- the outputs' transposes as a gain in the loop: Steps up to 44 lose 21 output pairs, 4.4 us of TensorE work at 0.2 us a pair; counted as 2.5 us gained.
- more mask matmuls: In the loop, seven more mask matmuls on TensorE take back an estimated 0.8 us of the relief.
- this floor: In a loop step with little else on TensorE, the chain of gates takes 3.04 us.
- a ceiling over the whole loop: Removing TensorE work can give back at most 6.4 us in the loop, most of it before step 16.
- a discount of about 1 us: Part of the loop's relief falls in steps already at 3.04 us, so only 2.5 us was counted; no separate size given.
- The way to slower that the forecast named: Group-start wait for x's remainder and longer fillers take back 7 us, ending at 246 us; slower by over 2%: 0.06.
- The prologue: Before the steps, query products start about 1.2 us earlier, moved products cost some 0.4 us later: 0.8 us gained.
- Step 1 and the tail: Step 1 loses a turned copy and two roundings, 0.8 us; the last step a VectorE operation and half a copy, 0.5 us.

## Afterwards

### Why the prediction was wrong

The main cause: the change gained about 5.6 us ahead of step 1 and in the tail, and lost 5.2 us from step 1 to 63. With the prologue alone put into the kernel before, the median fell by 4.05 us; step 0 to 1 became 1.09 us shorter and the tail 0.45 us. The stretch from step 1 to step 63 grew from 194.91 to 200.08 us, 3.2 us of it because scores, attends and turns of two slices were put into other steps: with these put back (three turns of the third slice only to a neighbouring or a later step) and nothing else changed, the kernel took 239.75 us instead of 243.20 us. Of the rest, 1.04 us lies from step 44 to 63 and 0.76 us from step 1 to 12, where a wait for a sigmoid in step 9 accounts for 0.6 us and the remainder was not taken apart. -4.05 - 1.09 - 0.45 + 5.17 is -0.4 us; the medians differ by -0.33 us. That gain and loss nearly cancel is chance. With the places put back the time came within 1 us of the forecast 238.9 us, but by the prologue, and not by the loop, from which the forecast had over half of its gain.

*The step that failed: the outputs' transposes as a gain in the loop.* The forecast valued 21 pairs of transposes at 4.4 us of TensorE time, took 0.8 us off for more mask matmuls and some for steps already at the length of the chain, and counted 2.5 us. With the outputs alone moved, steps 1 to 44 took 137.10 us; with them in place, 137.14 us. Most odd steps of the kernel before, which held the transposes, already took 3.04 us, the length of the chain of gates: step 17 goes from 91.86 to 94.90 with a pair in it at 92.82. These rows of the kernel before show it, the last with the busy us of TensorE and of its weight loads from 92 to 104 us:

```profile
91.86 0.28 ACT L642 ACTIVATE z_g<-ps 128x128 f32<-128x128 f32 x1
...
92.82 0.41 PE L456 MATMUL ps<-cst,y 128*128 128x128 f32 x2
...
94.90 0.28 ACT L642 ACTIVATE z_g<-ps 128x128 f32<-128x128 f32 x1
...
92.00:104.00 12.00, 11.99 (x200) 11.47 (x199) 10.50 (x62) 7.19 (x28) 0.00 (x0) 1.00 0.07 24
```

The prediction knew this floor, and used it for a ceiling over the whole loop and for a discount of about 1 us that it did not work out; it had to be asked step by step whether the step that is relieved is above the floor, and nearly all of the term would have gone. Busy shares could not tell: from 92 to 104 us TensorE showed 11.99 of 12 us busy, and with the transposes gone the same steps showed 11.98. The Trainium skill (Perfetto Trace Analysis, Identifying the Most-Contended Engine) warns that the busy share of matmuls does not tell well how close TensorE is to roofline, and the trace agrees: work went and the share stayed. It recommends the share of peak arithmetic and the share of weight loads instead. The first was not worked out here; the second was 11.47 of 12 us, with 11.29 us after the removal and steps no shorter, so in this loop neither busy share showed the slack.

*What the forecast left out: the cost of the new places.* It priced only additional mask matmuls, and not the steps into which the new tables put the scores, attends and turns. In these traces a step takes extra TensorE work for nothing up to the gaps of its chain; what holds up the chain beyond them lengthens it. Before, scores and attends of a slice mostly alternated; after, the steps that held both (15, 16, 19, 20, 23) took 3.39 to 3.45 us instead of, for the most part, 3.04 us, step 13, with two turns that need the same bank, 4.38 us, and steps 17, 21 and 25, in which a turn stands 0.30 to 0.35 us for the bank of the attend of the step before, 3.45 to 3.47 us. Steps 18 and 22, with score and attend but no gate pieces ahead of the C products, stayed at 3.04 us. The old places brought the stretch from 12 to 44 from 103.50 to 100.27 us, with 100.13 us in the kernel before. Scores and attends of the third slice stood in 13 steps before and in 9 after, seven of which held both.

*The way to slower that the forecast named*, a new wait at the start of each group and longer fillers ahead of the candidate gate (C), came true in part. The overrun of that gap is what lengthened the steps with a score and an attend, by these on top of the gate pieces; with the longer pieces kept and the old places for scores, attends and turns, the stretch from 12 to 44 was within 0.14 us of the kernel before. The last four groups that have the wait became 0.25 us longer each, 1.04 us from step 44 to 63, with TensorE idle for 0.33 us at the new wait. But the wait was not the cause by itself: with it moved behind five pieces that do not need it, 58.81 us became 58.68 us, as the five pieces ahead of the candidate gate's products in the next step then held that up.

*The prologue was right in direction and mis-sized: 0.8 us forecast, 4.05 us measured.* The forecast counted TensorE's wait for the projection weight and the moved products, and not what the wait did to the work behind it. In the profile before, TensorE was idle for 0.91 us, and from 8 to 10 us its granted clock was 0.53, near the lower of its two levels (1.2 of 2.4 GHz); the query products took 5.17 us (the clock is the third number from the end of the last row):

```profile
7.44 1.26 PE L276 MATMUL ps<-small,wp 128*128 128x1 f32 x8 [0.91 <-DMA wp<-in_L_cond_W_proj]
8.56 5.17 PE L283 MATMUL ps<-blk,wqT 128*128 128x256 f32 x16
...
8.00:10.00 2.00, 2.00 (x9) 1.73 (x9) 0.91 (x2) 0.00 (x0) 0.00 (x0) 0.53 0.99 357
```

= = =

### What you are asked to do
Reproduce each entry above character for character.

### Response area
- the outputs' transposes as a gain in the loop: Steps up to 44 lose 21 output pairs, 4.4 us of TensorE work at 0.2 us a pair; counted as 2.5 us gained.
- more mask matmuls: In the loop, seven more mask matmuls on TensorE take back an estimated 0.8 us of the relief.
- this floor: In a loop step with little else on TensorE, the chain of gates takes 3.04 us.
- a ceiling over the whole loop: Removing TensorE work can give back at most 6.4 us in the loop, most of it before step 16.
- a discount of about 1 us: Part of the loop's relief falls in steps already at 3.04 us, so only 2.5 us was counted; no separate size given.
- The way to slower that the forecast named: Group-start wait for x's remainder and longer fillers take back 7 us, ending at 246 us; slower by over 2%: 0.06.
- The prologue: Before the steps, query products start about 1.2 us earlier, moved products cost some 0.4 us later: 0.8 us gained.
- Step 1 and the tail: Step 1 loses a turned copy and two roundings, 0.8 us; the last step a VectorE operation and half a copy, 0.5 us.

## Afterwards

### Why the prediction was wrong

The main cause: the change gained about 5.6 us ahead of step 1 and in the tail, and lost 5.2 us from step 1 to 63. With the prologue alone put into the kernel before, the median fell by 4.05 us; step 0 to 1 became 1.09 us shorter and the tail 0.45 us. The stretch from step 1 to step 63 grew from 194.91 to 200.08 us, 3.2 us of it because scores, attends and turns of two slices were put into other steps: with these put back (three turns of the third slice only to a neighbouring or a later step) and nothing else changed, the kernel took 239.75 us instead of 243.20 us. Of the rest, 1.04 us lies from step 44 to 63 and 0.76 us from step 1 to 12, where a wait for a sigmoid in step 9 accounts for 0.6 us and the remainder was not taken apart. -4.05 - 1.09 - 0.45 + 5.17 is -0.4 us; the medians differ by -0.33 us. That gain and loss nearly cancel is chance. With the places put back the time came within 1 us of the forecast 238.9 us, but by the prologue, and not by the loop, from which the forecast had over half of its gain.

*The step that failed: the outputs' transposes as a gain in the loop.* The forecast valued 21 pairs of transposes at 4.4 us of TensorE time, took 0.8 us off for more mask matmuls and some for steps already at the length of the chain, and counted 2.5 us. With the outputs alone moved, steps 1 to 44 took 137.10 us; with them in place, 137.14 us. Most odd steps of the kernel before, which held the transposes, already took 3.04 us, the length of the chain of gates: step 17 goes from 91.86 to 94.90 with a pair in it at 92.82. These rows of the kernel before show it, the last with the busy us of TensorE and of its weight loads from 92 to 104 us:

```profile
91.86 0.28 ACT L642 ACTIVATE z_g<-ps 128x128 f32<-128x128 f32 x1
...
92.82 0.41 PE L456 MATMUL ps<-cst,y 128*128 128x128 f32 x2
...
94.90 0.28 ACT L642 ACTIVATE z_g<-ps 128x128 f32<-128x128 f32 x1
...
92.00:104.00 12.00, 11.99 (x200) 11.47 (x199) 10.50 (x62) 7.19 (x28) 0.00 (x0) 1.00 0.07 24
```

The prediction knew this floor, and used it for a ceiling over the whole loop and for a discount of about 1 us that it did not work out; it had to be asked step by step whether the step that is relieved is above the floor, and nearly all of the term would have gone. Busy shares could not tell: from 92 to 104 us TensorE showed 11.99 of 12 us busy, and with the transposes gone the same steps showed 11.98. The Trainium skill (Perfetto Trace Analysis, Identifying the Most-Contended Engine) warns that the busy share of matmuls does not tell well how close TensorE is to roofline, and the trace agrees: work went and the share stayed. It recommends the share of peak arithmetic and the share of weight loads instead. The first was not worked out here; the second was 11.47 of 12 us, with 11.29 us after the removal and steps no shorter, so in this loop neither busy share showed the slack.

*What the forecast left out: the cost of the new places.* It priced only additional mask matmuls, and not the steps into which the new tables put the scores, attends and turns. In these traces a step takes extra TensorE work for nothing up to the gaps of its chain; what holds up the chain beyond them lengthens it. Before, scores and attends of a slice mostly alternated; after, the steps that held both (15, 16, 19, 20, 23) took 3.39 to 3.45 us instead of, for the most part, 3.04 us, step 13, with two turns that need the same bank, 4.38 us, and steps 17, 21 and 25, in which a turn stands 0.30 to 0.35 us for the bank of the attend of the step before, 3.45 to 3.47 us. Steps 18 and 22, with score and attend but no gate pieces ahead of the C products, stayed at 3.04 us. The old places brought the stretch from 12 to 44 from 103.50 to 100.27 us, with 100.13 us in the kernel before. Scores and attends of the third slice stood in 13 steps before and in 9 after, seven of which held both.

*The way to slower that the forecast named*, a new wait at the start of each group and longer fillers ahead of the candidate gate (C), came true in part. The overrun of that gap is what lengthened the steps with a score and an attend, by these on top of the gate pieces; with the longer pieces kept and the old places for scores, attends and turns, the stretch from 12 to 44 was within 0.14 us of the kernel before. The last four groups that have the wait became 0.25 us longer each, 1.04 us from step 44 to 63, with TensorE idle for 0.33 us at the new wait. But the wait was not the cause by itself: with it moved behind five pieces that do not need it, 58.81 us became 58.68 us, as the five pieces ahead of the candidate gate's products in the next step then held that up.

*The prologue was right in direction and mis-sized: 0.8 us forecast, 4.05 us measured.* The forecast counted TensorE's wait for the projection weight and the moved products, and not what the wait did to the work behind it. In the profile before, TensorE was idle for 0.91 us, and from 8 to 10 us its granted clock was 0.53, near the lower of its two levels (1.2 of 2.4 GHz); the query products took 5.17 us (the clock is the third number from the end of the last row):

```profile
7.44 1.26 PE L276 MATMUL ps<-small,wp 128*128 128x1 f32 x8 [0.91 <-DMA wp<-in_L_cond_W_proj]
8.56 5.17 PE L283 MATMUL ps<-blk,wqT 128*128 128x256 f32 x16
...
8.00:10.00 2.00, 2.00 (x9) 1.73 (x9) 0.91 (x2) 0.00 (x0) 0.00 (x0) 0.53 0.99 357
```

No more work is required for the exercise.